Como no podía ser de otra manera, aquellos primeros 365 días terminan en suspenso sobre el destino de Laura, que esta secuela -todavía en el podio de Netflix- despacha con una oportuna elipsis y la instalación del secreto de un embarazo perdido. Con el correr de los minutos descubrimos que ni el embarazo ni el secreto importan demasiado, porque esta historia es aún más ridícula que la primera: hermanos gemelos, jardineros sexies, mafiosos españoles y Ferraris último modelo. Nuevamente la ecuación es “sexo+consumo”, ya sea en una luna de miel a bordo de un yate o en una huida a una isla paradisíaca por una infidelidad. Este devenir confirma que este nuevo estadio del softcore está más cerca de la telenovela en su versión más superficial y maniquea como lo ha sido la soap opera en la narrativa estadounidense, que de cualquier otro género adulto. Sus protagonistas se asemejan a modelos de ropa interior cuyas emociones se encarnan en los filtros digitales que median sus poses en esos exteriores de ensueño.
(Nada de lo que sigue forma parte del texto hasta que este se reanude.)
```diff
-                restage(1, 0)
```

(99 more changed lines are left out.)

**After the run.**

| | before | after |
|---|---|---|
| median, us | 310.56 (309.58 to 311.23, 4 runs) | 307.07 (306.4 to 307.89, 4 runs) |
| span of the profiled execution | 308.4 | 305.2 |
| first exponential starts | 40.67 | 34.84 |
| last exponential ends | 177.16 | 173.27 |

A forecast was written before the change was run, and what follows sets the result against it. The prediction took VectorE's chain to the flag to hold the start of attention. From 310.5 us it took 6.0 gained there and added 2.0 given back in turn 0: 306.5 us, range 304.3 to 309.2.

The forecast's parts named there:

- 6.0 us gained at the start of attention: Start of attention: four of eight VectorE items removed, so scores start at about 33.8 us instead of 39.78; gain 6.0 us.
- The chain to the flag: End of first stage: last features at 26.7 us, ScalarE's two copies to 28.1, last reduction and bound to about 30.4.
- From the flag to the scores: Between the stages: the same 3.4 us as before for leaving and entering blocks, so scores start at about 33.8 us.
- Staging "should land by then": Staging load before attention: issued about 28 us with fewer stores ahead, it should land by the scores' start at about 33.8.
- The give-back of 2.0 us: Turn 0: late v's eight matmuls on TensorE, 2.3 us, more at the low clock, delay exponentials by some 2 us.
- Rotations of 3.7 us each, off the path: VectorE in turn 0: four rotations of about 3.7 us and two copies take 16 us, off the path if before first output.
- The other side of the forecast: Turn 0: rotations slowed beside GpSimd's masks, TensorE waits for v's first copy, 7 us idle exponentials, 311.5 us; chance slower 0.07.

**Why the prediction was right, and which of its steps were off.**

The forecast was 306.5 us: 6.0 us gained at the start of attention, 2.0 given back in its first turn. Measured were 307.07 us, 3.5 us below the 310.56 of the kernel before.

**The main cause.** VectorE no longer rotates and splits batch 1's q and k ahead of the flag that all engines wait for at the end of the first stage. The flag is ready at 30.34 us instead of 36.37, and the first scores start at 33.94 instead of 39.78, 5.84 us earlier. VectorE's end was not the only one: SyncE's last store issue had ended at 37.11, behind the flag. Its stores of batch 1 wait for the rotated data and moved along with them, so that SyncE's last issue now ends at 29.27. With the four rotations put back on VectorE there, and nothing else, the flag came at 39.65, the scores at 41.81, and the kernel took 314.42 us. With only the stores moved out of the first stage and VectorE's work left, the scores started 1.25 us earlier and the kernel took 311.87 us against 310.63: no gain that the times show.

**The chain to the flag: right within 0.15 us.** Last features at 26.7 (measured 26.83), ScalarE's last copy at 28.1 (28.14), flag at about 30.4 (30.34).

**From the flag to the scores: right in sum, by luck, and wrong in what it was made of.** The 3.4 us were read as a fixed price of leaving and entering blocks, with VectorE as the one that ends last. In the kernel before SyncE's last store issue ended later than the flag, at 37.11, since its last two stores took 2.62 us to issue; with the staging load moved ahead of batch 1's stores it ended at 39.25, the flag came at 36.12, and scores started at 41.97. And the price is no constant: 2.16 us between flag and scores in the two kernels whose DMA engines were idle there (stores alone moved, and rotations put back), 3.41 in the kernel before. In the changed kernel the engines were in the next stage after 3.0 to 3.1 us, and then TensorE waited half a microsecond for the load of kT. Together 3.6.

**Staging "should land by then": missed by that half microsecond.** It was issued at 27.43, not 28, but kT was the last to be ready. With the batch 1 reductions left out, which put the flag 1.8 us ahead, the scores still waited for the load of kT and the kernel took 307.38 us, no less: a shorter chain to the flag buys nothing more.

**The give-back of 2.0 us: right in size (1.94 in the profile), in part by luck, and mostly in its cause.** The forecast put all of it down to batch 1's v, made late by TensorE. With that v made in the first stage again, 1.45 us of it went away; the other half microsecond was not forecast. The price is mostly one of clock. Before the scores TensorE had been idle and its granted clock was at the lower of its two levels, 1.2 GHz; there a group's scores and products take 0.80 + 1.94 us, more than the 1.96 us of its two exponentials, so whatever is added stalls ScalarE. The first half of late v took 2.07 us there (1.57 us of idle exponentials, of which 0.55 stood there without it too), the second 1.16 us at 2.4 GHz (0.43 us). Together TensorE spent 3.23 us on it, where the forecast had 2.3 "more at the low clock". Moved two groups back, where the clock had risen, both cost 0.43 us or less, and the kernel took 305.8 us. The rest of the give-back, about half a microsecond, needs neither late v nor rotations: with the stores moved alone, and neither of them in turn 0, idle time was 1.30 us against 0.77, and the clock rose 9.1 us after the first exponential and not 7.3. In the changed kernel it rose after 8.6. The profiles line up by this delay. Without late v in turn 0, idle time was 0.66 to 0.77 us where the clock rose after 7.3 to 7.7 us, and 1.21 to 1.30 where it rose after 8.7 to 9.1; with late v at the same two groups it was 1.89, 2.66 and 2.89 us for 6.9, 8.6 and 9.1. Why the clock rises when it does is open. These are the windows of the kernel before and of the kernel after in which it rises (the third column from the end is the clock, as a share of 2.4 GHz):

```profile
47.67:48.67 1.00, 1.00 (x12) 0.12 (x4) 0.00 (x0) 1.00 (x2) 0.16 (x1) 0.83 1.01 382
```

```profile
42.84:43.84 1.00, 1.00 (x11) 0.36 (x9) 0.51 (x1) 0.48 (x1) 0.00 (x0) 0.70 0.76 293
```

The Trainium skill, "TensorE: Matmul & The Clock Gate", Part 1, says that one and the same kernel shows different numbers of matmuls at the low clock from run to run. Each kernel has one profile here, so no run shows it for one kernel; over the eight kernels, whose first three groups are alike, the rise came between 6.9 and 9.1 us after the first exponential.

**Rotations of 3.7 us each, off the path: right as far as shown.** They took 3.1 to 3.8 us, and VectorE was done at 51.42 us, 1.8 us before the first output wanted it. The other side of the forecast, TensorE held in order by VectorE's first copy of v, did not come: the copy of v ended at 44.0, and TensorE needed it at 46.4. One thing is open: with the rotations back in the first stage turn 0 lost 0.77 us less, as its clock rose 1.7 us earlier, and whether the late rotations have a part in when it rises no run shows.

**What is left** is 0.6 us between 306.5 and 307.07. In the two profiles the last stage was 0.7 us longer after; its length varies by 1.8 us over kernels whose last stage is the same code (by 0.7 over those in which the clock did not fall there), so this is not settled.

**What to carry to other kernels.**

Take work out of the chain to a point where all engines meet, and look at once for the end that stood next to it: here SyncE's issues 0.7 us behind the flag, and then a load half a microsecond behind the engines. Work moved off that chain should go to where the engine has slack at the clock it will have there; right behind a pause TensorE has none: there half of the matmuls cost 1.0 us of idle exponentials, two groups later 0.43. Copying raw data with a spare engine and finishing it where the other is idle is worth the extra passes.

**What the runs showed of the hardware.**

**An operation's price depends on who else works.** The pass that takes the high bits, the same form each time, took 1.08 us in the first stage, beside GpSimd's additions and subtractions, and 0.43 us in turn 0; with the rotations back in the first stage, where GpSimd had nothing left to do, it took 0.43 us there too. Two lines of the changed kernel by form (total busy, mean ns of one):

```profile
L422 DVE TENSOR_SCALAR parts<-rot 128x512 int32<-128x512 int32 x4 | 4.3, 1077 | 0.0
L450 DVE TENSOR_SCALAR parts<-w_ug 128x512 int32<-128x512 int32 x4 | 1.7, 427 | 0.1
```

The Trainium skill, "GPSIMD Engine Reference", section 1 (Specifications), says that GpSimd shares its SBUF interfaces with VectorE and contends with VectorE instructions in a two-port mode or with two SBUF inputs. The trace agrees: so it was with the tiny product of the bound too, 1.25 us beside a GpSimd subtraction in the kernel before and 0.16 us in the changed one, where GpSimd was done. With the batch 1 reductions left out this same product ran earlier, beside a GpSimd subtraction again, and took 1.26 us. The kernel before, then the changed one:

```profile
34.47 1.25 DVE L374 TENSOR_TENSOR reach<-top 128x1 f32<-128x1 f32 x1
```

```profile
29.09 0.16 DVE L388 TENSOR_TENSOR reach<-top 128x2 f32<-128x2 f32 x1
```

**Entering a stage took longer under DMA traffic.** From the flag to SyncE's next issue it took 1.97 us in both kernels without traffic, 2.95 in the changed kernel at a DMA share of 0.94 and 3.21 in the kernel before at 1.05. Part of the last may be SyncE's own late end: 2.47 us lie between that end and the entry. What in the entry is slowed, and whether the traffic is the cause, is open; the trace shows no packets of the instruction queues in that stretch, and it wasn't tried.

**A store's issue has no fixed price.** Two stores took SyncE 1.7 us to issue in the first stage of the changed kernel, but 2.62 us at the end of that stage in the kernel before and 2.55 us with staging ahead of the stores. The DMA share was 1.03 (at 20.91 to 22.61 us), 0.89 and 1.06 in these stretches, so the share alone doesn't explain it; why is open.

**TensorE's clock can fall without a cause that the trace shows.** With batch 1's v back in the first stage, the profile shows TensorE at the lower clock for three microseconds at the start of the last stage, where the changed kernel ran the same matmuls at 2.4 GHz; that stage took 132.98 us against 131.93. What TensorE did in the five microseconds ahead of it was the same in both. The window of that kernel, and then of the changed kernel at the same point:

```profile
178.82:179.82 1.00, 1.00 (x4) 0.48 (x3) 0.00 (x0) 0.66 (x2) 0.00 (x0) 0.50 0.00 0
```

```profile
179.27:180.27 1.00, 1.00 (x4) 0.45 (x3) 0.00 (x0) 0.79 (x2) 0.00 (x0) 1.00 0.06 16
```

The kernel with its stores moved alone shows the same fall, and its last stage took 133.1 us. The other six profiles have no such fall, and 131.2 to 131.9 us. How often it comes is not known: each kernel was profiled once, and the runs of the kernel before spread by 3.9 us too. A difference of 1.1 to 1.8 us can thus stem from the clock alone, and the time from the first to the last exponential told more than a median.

El éxito de esta incursión en un erotismo de tiempos de Instagram descubre que detrás de esa promesa de fantasías prohibidas asoma en realidad la consigna de un matrimonio felizmente consumidor y sexualmente saludable. Al igual que la saga Crepúsculo había sido una reconversión del vampirismo a su versión célibe y conservadora –con una inmortalidad melancólica y despojada de cualquier anhelo de transgresión– esta heredera de Cincuenta sombras de Grey se apropia de ese melodrama de hoteles boutiques y autos último modelo para convertir el sueño de independencia de una chica polaca en el matrimonio con un capo mafia seductor y multimillonario. No hay mucho más que eso en la nueva 365 días: Aquel día: toda la intriga de los gemelos y las disputas de los clanes mafiosos tiene una construcción torpe e inverosímil, el clímax de peleas en ralenti y morisquetas en cuevas desiertas resulta entre catastrófico y risible, y el intento de humor con la segunda pareja que forman los mejores amigos Olga y Doménico, un chiste sin demasiada gracia.
El resultado es el de un algoritmo no demasiado audaz ni emancipador.